Обучение этому искусству также строго индивидуально.
“Конечно, в дзэн есть наставники, – говорит Кавабата Ясунари, – они обучают учеников при помощи мондо [35], знакомят с древней дзэнской литературой, но ученик остается единственным хозяином своих мыслей и состояния сатори достигает исключительно собственными усилиями. Здесь важнее интуиция, чем логика, внутреннее озарение, чем приобретенное от других знание” [36].
Поскольку в условиях мертвящего восточного деспотизма свобода могла проявляться лишь в самопознании, в даосских текстах, говорящих об “освобождении от Я”, обнаруживается наиболее личностное миро- и самовосприятие в истории древнего Китая [37]. Сильнее всего проявляется оно в переломные, кризисные эпохи, когда перед мыслящими людьми вставали вопросы, на которые традиционная идеология не могла ответить. Такой была, например, эпоха “шести династий” (220-589), когда появляется новый тип литературного героя, развивается искусство портрета, возникает автопортрет, индивидуальное “Я” становится предметом философского анализа и т.д.
Автор трактата “Освобождение от мысли о “Я”, написанного в форме открытого письма знакомому, Ши-Хуан (223-262) пишет, что исповедь и самоанализ – не порок, а необходимое средство самокритики. Он подробно объясняет, почему не может стать хорошим чиновником, как того требует конфуцианская мораль. Трактат Ши-Хуана, которому скромность не мешает признавать безусловную реальность и неизменяемость своих личных качеств, стал прообразом многих позднейших китайских автобиографий.
Второй “индивидуалистический” период китайской культуры – время династии Тан (618-907), когда поворот в сторону человеческой проблематики дал буддизму значительный перевес над конфуцианством. Характерно, что в “Записях” знаменитого танского наставника Линь-цзи слово “человек” употребляется чаще (196 раз), чем “дао” (155 раз) и Будда (128 раз).
Третья волна личностного чувства относится к времени Минской династии (1368-1644) и представлена именами философов субъективно-идеалистического направления Ван Янмина, Ван Гэня и особенно Ли-чжи, который писал: “Каждый человек, которому Небо даровало жизнь, имеет свое собственное индивидуальное предназначение, и ему незачем узнавать его из Конфуция” [38].
Колебания философских умонастроений тесно связаны с изменениями социального климата и диапазона реальных возможностей общественной деятельности. Когда общество находится на подъеме, оно стимулирует людей к предметной, посюсторонней самореализации. В тупиковые периоды истории, когда жизнь скована жесткими рамками бюрократической рутины, возможности конструктивной общественной деятельности суживаются, порождая у творческих людей тягостное ощущение своей ненужности.
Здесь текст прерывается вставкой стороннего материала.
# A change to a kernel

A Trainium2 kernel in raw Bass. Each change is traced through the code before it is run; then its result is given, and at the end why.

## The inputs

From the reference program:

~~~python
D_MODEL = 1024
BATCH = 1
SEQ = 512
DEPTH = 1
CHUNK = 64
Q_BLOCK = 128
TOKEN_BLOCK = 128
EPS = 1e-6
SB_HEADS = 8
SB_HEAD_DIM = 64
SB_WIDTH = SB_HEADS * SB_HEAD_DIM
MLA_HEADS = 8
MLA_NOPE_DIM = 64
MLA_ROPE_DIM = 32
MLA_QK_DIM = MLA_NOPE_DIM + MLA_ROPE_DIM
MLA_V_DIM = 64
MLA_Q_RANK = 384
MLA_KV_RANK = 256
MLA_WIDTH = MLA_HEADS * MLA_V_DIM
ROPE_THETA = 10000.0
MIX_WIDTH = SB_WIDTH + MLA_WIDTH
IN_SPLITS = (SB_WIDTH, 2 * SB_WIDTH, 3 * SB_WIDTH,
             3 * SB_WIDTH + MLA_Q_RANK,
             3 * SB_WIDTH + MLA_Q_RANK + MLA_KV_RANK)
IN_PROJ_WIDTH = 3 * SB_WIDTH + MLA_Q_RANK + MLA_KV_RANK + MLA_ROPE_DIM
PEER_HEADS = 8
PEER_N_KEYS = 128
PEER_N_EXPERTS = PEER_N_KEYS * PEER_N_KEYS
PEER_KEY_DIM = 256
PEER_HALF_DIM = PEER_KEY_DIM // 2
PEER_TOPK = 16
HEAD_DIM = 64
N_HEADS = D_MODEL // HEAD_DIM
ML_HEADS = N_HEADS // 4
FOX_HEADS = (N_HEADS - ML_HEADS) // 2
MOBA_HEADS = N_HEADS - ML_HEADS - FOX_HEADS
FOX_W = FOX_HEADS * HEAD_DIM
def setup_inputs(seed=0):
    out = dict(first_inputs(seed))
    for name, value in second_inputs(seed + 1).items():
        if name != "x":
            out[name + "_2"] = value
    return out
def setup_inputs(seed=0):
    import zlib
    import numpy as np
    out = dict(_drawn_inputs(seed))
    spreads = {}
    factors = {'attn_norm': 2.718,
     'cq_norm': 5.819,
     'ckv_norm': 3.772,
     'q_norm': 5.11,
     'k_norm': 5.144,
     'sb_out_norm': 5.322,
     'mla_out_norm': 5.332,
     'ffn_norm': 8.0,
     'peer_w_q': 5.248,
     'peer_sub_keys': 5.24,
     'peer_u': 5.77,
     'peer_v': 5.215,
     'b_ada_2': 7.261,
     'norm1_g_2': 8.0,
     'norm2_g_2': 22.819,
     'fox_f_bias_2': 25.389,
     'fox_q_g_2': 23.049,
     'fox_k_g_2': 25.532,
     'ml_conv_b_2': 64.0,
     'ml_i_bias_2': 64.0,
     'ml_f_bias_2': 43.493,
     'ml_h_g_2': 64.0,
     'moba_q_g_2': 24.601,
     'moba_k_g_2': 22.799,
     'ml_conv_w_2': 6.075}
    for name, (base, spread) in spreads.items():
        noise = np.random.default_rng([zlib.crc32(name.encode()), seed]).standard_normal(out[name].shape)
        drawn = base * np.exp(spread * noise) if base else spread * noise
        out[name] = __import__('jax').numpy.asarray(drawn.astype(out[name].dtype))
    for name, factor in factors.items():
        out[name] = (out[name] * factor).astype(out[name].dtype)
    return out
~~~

Чтобы реализовать свои потенции, они либо вступают на путь революционной борьбы, но для этого далеко не всегда имеются необходимые социальные и личностные предпосылки, либо вынуждены искать спасение в бегстве, уходе в свой глубоко запрятанный внутренний мир.
А может, лучшая победа
Над временем и тяготеньем
Пройти, чтоб не оставить следа,
Пройти, чтоб не оставить тени
На стенах…
Может быть – отказом
Взять? Вычеркнуться из зеркал?
Так: Лермонтовым по Кавказу
Прокрасться, не встревожив скал [39].
В европейской культуре настроение, подобное тому, которое выражено в эмигрантских стихах М. Цветаевой, возникает в моменты безысходного отчаяния и большей частью бывает преходящим. На Востоке же, где периоды социальной немоты длились столетиями, культура выработала нормативную реакцию ухода: из жизни вообще (самоубийство), из общественной жизни (монашество) или от связанных с нею горестей и разочарований (созерцательное “недеяние”). Не случайно мысль, что величайшие люди проходят по жизни незамеченными, часто повторяется индийскими философами. Так, Вивекананда считает Будду, Христа, которых знают, героями второго порядка по сравнению с более великими, о которых мир не знает ничего, которые проходят молча, ничего не добиваются, потому что знают истинную цену мысли [40].